# ASSIGNED TASK
Pull out of the data below the stretch of lines bounded by the one containing "# ... lines 521 to 523 left out" and the one containing "# ... lines 564 to 596 left out", both bounds included, unchanged.

.....

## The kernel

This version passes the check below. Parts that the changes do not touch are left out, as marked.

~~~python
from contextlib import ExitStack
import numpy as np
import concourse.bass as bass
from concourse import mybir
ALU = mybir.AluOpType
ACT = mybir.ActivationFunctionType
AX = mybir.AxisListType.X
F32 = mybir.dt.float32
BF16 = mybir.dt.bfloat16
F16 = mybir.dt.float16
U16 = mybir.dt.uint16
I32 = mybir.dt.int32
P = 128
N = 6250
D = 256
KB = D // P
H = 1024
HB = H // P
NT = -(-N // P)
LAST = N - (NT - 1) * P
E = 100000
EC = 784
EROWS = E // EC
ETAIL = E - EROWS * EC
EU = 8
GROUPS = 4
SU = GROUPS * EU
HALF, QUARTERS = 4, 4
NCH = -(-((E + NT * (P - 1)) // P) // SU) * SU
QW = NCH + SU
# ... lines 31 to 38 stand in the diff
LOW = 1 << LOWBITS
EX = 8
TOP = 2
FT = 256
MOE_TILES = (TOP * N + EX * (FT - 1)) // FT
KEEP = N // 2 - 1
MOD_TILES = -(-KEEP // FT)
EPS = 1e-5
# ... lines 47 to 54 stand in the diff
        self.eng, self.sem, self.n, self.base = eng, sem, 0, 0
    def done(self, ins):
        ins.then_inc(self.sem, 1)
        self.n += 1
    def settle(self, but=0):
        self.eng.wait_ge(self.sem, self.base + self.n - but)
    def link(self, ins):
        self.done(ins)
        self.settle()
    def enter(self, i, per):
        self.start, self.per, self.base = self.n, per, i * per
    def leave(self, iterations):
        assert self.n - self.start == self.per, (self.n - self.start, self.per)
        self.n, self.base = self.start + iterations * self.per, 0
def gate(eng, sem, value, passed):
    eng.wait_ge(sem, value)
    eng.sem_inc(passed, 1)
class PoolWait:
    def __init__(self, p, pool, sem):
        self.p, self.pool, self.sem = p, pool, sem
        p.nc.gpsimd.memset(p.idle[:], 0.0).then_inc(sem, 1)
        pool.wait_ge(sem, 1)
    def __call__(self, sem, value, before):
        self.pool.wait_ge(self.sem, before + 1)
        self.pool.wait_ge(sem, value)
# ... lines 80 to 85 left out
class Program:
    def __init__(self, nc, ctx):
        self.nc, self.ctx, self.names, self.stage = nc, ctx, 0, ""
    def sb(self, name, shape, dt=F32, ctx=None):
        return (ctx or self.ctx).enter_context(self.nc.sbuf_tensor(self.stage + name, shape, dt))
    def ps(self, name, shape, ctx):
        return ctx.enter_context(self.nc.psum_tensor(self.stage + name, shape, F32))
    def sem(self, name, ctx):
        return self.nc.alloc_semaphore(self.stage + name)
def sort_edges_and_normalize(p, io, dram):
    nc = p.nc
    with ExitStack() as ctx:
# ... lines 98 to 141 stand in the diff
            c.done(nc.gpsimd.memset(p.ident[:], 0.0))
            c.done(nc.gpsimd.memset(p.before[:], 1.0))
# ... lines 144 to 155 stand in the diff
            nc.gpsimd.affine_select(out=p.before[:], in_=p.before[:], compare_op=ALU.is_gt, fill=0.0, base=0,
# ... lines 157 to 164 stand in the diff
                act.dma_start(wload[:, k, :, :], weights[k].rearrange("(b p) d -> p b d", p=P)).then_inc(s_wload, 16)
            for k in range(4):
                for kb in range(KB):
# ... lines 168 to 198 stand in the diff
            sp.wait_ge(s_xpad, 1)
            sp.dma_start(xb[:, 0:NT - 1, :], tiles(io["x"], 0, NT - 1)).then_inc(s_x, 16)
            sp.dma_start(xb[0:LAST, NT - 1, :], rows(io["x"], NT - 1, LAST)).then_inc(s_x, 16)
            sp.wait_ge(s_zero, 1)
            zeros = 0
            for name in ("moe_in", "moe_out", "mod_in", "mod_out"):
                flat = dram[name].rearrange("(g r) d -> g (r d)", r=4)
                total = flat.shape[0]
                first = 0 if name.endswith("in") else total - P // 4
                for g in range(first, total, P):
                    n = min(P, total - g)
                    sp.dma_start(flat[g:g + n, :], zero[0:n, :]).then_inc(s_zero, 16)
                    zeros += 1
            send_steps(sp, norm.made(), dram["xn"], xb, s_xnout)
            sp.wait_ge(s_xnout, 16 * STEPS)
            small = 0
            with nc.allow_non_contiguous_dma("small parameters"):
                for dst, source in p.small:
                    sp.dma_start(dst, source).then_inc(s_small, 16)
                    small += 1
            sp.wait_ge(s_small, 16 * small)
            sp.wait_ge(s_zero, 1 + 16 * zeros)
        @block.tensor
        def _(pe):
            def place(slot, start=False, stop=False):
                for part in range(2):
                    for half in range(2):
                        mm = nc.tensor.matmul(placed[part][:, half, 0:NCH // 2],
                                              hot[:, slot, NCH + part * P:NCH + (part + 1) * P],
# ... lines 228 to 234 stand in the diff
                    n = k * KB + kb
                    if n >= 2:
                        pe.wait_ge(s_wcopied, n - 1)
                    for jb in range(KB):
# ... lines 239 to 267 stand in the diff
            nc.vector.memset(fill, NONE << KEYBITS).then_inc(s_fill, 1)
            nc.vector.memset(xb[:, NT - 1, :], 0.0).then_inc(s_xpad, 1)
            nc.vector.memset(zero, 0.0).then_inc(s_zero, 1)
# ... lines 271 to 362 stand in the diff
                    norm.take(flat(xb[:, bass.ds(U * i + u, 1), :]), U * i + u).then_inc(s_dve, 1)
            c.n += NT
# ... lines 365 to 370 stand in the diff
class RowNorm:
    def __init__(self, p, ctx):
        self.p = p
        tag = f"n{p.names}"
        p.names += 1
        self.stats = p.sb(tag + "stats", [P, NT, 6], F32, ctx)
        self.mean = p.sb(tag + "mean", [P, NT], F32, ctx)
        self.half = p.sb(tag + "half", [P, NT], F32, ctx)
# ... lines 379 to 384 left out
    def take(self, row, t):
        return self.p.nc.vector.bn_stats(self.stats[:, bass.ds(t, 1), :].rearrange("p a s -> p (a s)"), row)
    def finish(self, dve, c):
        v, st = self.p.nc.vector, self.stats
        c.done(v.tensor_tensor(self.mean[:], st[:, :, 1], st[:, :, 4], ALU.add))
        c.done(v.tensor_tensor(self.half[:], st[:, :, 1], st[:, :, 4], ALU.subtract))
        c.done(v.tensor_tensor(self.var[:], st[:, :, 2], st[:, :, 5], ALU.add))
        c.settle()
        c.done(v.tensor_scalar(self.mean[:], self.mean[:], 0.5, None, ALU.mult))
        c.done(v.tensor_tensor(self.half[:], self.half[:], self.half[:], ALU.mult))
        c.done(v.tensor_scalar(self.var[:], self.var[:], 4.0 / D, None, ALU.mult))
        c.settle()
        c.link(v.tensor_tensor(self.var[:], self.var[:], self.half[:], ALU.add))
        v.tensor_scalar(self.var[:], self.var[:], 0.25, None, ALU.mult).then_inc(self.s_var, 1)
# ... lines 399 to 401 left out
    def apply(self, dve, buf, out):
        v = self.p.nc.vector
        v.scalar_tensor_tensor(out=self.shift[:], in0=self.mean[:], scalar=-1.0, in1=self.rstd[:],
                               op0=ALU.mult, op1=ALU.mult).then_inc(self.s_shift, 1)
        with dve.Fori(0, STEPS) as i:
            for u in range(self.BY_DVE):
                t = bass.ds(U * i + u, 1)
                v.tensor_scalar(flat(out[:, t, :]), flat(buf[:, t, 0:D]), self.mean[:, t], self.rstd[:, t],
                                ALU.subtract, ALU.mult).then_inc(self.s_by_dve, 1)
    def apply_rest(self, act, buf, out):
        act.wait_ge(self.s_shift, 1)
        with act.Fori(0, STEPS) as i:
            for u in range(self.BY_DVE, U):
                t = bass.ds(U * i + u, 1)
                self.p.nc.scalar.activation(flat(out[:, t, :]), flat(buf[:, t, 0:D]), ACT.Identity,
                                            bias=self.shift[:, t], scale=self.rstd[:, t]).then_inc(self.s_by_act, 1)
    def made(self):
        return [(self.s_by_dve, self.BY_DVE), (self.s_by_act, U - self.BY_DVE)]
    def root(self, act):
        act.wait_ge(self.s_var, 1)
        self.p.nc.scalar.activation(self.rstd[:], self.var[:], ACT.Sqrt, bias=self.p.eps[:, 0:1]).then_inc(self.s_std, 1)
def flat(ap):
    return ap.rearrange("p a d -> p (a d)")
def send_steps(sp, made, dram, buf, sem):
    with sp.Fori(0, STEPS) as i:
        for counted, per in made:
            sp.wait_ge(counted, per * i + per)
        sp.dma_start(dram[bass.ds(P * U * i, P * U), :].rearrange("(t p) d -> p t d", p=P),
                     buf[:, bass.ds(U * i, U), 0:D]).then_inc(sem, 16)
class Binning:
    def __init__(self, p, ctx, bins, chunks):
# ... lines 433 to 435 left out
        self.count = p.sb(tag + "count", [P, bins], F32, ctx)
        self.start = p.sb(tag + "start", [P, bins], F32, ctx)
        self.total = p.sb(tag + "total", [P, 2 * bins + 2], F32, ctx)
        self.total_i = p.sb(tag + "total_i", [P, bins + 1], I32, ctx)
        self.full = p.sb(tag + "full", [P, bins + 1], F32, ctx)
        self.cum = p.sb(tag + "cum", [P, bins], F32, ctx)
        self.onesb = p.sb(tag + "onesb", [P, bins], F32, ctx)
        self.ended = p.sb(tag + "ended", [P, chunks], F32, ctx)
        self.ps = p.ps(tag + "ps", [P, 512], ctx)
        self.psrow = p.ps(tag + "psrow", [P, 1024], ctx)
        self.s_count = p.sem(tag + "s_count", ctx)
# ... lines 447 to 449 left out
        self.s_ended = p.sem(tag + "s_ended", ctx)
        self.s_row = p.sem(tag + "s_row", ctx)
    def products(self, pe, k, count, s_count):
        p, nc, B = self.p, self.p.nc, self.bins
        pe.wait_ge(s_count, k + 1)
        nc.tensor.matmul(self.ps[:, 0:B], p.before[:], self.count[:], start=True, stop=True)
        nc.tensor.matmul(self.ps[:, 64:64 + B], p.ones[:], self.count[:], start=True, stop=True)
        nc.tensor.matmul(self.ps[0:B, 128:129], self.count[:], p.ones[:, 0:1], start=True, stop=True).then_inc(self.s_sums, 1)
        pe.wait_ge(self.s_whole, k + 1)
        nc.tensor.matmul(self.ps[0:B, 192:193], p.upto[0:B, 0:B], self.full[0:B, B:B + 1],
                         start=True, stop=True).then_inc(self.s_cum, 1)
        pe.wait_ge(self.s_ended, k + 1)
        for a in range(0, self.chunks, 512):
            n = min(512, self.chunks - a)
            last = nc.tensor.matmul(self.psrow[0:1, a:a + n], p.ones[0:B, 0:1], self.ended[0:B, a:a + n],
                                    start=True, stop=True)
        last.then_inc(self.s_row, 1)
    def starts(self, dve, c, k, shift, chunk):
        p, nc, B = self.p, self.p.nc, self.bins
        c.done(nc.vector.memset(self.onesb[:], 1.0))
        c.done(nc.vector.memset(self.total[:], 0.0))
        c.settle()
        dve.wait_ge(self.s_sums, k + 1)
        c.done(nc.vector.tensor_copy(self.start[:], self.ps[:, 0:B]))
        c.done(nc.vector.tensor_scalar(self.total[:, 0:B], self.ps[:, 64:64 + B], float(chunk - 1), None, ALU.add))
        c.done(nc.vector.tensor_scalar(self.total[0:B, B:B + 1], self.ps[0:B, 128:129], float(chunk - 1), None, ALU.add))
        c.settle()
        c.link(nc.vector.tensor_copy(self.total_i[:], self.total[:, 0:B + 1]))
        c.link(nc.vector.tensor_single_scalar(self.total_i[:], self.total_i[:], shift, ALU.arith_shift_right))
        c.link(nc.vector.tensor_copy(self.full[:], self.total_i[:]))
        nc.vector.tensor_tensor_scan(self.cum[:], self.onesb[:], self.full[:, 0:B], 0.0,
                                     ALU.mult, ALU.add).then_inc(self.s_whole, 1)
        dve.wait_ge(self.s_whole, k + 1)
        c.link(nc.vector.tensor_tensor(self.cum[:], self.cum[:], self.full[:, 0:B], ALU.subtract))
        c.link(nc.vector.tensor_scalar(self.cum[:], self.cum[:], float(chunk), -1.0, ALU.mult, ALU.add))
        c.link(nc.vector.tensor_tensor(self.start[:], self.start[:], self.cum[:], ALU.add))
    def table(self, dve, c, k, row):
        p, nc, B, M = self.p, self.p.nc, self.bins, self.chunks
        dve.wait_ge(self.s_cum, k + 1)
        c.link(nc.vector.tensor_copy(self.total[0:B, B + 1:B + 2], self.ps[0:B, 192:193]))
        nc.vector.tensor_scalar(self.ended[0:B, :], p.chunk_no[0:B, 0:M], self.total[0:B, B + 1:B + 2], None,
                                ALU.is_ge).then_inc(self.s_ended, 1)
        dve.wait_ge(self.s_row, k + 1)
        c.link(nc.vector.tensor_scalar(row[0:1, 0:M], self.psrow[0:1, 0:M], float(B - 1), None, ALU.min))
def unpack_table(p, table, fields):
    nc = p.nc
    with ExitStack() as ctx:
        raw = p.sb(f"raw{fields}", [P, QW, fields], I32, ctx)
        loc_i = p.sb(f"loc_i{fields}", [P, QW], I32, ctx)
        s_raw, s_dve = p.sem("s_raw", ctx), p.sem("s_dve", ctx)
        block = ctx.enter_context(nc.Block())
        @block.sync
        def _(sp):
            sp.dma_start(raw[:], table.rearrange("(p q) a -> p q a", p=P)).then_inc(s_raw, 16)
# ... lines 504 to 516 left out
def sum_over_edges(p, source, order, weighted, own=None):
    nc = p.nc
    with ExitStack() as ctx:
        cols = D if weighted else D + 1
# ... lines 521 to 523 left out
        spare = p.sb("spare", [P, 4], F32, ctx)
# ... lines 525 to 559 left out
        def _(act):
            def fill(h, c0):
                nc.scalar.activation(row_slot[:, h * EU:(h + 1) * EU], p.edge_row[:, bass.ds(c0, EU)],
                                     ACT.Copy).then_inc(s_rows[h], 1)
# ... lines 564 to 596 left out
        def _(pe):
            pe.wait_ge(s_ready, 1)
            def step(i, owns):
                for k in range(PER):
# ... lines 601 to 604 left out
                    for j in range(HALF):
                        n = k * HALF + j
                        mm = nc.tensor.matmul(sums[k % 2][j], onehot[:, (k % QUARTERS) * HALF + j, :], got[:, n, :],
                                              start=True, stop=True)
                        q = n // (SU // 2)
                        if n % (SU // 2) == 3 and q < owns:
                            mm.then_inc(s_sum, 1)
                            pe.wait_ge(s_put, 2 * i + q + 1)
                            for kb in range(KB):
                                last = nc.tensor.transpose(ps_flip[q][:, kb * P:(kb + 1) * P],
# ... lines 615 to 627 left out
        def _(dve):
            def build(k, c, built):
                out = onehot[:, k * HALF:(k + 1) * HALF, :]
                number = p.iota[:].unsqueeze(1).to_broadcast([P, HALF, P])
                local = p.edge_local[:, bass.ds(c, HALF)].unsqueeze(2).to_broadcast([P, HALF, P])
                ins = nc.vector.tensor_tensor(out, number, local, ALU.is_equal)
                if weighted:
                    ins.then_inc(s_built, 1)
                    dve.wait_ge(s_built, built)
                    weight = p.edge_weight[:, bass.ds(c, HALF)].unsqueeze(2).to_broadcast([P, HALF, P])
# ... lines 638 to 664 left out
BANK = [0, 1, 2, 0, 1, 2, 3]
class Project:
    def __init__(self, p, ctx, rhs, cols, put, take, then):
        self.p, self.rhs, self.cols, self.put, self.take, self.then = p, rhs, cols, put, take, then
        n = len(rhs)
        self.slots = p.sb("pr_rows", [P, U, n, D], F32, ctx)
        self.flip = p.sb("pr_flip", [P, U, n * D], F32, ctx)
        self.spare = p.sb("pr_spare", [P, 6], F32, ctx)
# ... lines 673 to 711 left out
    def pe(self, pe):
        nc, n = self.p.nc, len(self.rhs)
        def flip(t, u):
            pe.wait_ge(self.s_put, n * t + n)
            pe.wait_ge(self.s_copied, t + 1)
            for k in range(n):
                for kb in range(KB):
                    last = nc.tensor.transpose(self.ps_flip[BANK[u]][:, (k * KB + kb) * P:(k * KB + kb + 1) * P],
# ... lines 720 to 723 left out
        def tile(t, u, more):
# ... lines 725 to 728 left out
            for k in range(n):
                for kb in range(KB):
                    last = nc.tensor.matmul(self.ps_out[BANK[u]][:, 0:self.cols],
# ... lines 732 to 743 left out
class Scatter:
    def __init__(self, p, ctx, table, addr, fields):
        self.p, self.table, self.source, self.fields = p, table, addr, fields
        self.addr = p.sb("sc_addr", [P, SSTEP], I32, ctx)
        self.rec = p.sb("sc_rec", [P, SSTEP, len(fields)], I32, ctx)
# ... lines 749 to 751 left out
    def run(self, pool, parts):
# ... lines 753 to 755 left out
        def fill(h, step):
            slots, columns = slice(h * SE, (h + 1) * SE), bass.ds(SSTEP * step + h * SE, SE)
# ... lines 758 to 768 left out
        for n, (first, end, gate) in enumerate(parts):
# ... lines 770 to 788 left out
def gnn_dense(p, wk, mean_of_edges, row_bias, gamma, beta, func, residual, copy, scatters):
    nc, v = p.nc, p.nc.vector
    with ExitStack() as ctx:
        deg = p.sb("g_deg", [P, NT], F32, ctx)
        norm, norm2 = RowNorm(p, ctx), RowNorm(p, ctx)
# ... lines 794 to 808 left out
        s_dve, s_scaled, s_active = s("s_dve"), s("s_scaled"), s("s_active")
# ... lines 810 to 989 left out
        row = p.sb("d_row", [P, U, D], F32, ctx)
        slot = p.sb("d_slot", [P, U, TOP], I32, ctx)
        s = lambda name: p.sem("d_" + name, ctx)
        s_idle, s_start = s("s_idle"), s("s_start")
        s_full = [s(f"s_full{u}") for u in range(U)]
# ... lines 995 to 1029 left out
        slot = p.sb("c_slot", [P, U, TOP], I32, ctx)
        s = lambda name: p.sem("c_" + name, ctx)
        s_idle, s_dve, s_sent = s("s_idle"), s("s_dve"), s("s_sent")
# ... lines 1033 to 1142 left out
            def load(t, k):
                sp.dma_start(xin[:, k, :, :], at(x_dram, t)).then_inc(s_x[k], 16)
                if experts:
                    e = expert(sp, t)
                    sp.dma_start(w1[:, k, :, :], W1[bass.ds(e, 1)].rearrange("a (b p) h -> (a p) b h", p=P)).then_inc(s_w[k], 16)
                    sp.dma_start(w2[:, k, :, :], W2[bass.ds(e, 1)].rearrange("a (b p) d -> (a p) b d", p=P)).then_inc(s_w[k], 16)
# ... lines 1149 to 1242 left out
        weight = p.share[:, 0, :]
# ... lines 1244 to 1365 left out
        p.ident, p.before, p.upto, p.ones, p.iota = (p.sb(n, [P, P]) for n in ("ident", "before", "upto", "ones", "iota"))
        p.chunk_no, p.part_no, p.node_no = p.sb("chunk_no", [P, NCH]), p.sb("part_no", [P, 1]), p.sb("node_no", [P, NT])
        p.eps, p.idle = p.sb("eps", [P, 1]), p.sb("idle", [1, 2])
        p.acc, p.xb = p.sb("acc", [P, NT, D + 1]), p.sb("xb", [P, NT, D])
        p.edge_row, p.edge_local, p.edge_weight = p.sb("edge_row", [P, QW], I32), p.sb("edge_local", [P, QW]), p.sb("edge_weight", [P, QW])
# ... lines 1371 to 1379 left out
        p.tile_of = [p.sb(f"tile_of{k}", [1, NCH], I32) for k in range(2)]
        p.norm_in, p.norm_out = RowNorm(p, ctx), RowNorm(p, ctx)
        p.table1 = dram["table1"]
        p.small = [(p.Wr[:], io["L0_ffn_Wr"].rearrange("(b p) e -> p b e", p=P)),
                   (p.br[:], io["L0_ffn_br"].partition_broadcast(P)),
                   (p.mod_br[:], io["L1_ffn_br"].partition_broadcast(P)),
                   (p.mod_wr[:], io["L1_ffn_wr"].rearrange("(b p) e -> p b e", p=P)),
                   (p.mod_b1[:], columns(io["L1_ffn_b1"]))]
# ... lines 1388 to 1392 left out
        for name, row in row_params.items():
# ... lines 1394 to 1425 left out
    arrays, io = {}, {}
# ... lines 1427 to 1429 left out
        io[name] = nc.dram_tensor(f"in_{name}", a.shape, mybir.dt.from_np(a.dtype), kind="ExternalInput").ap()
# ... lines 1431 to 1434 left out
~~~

.....

# TASK SOLUTION
# ... lines 521 to 523 left out
        spare = p.sb("spare", [P, 4], F32, ctx)
# ... lines 525 to 559 left out
        def _(act):
            def fill(h, c0):
                nc.scalar.activation(row_slot[:, h * EU:(h + 1) * EU], p.edge_row[:, bass.ds(c0, EU)],
                                     ACT.Copy).then_inc(s_rows[h], 1)
# ... lines 564 to 596 left out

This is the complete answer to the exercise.